By Holly B. Morris
Several years ago, my husband was almost pickpocketed on the Metro in Paris. Almost. Since then he has bragged about the incident on numerous occasions. Any woman can imagine it. It turns into a fish tale. Before you know it, he’s a swashbuckling defender of the honor and wallets of all the people on the train, including helpless women and children.
The truth is, he just got lucky. He managed to catch the guy sliding a skilled hand into the buttoned side-pocket of his cargo shorts. The train was crowded, there was shouting, and before I knew it, we stood breathlessly thankful on the train platform. The culprit was long gone, but the story of how my husband thwarted this would-be thief lived on.

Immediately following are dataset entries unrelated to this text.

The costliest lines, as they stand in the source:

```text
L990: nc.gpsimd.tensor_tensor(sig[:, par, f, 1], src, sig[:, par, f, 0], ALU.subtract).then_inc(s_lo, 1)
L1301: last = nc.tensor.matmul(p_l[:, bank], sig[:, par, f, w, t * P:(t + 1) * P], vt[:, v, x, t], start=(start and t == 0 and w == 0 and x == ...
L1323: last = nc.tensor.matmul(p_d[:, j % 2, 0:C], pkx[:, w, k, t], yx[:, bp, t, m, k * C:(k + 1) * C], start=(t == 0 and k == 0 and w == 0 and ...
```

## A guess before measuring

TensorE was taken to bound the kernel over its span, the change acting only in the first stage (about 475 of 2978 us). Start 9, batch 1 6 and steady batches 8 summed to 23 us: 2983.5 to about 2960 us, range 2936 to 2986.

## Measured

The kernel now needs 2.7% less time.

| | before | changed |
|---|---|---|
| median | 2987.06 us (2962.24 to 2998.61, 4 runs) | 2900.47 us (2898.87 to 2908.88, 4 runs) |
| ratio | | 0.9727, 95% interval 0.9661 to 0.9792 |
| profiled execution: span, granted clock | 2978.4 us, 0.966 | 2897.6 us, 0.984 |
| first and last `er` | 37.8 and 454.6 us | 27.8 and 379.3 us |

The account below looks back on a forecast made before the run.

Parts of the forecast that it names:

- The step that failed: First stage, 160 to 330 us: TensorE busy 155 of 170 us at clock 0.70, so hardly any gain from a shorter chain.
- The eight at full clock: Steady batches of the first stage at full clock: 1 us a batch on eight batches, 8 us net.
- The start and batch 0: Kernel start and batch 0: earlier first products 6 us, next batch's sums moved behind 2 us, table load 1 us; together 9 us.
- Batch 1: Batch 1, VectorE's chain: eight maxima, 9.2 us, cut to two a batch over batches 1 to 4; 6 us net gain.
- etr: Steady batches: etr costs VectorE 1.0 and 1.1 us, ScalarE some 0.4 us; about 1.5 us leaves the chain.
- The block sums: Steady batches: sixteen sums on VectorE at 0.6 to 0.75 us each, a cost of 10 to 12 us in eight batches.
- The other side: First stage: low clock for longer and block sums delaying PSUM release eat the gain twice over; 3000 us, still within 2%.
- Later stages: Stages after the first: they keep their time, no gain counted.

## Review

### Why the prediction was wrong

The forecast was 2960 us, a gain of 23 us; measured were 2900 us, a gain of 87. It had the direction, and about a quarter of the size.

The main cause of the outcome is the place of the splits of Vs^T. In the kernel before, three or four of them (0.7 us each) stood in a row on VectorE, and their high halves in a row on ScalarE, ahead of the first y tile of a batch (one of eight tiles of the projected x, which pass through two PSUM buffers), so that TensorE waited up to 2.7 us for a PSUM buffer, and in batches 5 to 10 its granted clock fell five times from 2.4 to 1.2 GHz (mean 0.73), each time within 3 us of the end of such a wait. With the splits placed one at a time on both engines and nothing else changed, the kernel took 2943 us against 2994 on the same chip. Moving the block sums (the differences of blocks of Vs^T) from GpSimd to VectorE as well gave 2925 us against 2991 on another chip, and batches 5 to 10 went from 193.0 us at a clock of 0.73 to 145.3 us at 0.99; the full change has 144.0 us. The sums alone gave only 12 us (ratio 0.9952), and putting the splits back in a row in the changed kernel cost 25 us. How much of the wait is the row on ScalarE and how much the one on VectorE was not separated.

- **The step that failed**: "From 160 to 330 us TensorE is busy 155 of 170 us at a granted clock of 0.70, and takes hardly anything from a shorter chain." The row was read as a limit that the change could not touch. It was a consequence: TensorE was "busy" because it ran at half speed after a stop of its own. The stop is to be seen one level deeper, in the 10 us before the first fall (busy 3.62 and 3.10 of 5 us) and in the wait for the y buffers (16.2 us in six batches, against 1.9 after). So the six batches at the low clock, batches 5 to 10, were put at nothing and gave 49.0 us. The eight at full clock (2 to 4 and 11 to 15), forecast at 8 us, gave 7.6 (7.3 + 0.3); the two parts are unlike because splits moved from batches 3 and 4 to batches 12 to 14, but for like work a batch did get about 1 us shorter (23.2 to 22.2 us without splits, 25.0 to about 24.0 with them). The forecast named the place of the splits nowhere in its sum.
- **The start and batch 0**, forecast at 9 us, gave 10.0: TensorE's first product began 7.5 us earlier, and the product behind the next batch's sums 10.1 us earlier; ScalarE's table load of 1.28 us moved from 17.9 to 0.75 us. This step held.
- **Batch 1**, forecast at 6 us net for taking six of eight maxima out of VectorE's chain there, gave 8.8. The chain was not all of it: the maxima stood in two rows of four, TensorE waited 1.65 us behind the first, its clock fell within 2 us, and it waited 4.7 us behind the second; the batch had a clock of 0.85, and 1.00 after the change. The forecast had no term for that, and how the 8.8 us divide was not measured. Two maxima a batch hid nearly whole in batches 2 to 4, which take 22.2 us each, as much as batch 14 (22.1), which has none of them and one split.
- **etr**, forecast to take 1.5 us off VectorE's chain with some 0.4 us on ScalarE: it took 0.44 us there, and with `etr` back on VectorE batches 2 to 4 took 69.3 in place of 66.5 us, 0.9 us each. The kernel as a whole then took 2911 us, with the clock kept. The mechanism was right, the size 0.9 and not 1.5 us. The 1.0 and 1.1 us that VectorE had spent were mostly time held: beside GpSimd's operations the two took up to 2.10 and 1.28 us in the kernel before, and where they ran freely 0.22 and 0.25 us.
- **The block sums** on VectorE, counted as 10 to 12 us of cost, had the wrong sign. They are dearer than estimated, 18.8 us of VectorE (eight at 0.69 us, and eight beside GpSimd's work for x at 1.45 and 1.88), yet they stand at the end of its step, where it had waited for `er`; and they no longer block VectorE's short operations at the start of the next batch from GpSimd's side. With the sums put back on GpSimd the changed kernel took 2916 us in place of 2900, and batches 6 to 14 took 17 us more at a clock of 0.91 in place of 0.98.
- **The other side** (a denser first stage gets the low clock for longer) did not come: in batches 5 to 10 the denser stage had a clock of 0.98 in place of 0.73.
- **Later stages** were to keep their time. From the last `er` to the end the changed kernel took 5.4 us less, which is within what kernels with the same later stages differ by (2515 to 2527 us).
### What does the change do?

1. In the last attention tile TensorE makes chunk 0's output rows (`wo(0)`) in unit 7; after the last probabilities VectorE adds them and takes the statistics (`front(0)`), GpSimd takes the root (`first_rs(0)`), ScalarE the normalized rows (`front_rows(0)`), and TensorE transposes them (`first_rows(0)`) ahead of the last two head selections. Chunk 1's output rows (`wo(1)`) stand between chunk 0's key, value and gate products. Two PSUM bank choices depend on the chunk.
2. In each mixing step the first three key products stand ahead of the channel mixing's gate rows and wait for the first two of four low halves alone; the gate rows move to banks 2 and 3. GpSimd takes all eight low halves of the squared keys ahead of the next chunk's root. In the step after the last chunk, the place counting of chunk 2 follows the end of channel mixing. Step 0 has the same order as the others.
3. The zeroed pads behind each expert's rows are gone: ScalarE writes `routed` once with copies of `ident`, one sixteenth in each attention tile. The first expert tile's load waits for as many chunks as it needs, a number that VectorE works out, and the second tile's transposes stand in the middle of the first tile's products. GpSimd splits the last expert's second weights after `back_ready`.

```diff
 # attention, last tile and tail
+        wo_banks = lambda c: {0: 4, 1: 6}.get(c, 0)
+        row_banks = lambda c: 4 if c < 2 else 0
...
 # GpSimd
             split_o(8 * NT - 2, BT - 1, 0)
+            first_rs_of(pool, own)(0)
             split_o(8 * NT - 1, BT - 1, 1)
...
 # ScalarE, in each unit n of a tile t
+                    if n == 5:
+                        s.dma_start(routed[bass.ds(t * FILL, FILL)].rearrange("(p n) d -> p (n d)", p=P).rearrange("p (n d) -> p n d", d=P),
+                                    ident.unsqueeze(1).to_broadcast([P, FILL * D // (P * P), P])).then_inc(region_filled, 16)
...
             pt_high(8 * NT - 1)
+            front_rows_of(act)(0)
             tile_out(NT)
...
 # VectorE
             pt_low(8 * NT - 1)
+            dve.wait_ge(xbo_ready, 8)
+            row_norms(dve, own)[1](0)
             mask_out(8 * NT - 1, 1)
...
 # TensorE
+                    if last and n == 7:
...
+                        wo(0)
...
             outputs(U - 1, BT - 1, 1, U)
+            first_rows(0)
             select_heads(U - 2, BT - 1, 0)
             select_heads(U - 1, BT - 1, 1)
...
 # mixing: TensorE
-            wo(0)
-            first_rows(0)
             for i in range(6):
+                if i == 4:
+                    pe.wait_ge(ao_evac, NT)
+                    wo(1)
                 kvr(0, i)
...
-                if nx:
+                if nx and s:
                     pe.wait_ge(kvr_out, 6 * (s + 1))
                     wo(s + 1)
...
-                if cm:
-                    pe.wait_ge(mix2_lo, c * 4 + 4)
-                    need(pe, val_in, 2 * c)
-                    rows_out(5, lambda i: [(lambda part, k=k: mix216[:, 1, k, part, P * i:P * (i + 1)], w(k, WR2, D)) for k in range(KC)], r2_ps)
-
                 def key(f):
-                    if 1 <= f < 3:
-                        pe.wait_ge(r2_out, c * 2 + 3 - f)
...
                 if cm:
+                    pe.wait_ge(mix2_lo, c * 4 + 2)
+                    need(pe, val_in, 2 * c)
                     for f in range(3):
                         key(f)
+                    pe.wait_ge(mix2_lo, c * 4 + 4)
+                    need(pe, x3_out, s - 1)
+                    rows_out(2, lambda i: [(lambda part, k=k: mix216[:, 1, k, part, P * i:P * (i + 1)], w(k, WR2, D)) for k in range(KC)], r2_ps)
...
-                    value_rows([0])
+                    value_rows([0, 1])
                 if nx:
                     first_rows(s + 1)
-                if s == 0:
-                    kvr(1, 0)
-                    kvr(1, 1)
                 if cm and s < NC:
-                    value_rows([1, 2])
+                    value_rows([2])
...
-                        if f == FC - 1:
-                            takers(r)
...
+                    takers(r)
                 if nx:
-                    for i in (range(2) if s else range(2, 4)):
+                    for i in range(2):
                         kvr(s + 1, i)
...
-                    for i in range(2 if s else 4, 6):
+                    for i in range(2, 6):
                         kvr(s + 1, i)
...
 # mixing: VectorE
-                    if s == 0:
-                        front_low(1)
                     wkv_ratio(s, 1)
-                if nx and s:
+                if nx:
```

Recently, we returned to Europe and my husband proudly packed his cargo shorts, recalling the story of his near miss in Paris. While I hoped he was right, I was a little skeptical. After all, it’s just a button between us and the loss of everything keeping us afloat on a long journey through another continent.
“Watch your wallets,” the hotel owner in Barcelona warned us. My husband smugly patted his cargo shorts pocket acting as his vault. “These men are artists,” the hotel owner implored. “Closed pockets are nothing to them.”
As you can surely guess, my husband’s wallet was stolen for real on the Metro in Barcelona. When the doors opened in the station, the thief merely brushed up against him and took off. It happened in an instant.
Apparently, pickpocketing is common in Europe. When we told a police officer in the train station about our trauma, he merely shrugged. Probably how an officer in the U.S. might respond to a reported jaywalking.
We spent the rest of that day canceling credit cards — no easy task with no credit card or phone numbers to go by. On top of that, he had not bothered to empty his wallet of other non-essential items such as his driver’s license, voter registration card, Costco membership, various gift cards, and even priceless family photos.
The good news, our hotel friend informed us, is that most of the thieves are only after the cash. Our thief managed to get away with five euros. The joke was on him. I’m sure he cursed us as he threw the wallet with all its cards, IDs, and treasured photos into the nearest trash can.
Let vacation stories be full of adventures, not misadventures, by following these tips:
1. Keep wallets and valuables close — preferably in a money belt or an inside pocket that zips or buttons. Don’t carry a phone in your easily accessible back pocket. Don’t let purses and bags dangle.
2. Empty wallets of non-essential items before leaving on vacation. It’s easier to cancel and account for lost items if there are only one or two cards and not a lifetime’s worth of wallet build-up. Don’t carry your passport unless necessary.
3. Don’t carry all your cash at once. Leave some in the hotel room safe.
4. Keep a list of credit card account and phone numbers somewhere safe — not on you.
5. Have an auxiliary credit card. We were lucky I had a separate credit card to use for the rest of the vacation.
Our banks cheerfully informed us new cards would be sent to our home address and would more than likely be there upon our return. Not helpful for the next two weeks in Europe. A bank abroad could probably have issued a replacement, but this would have eaten up more precious vacation time.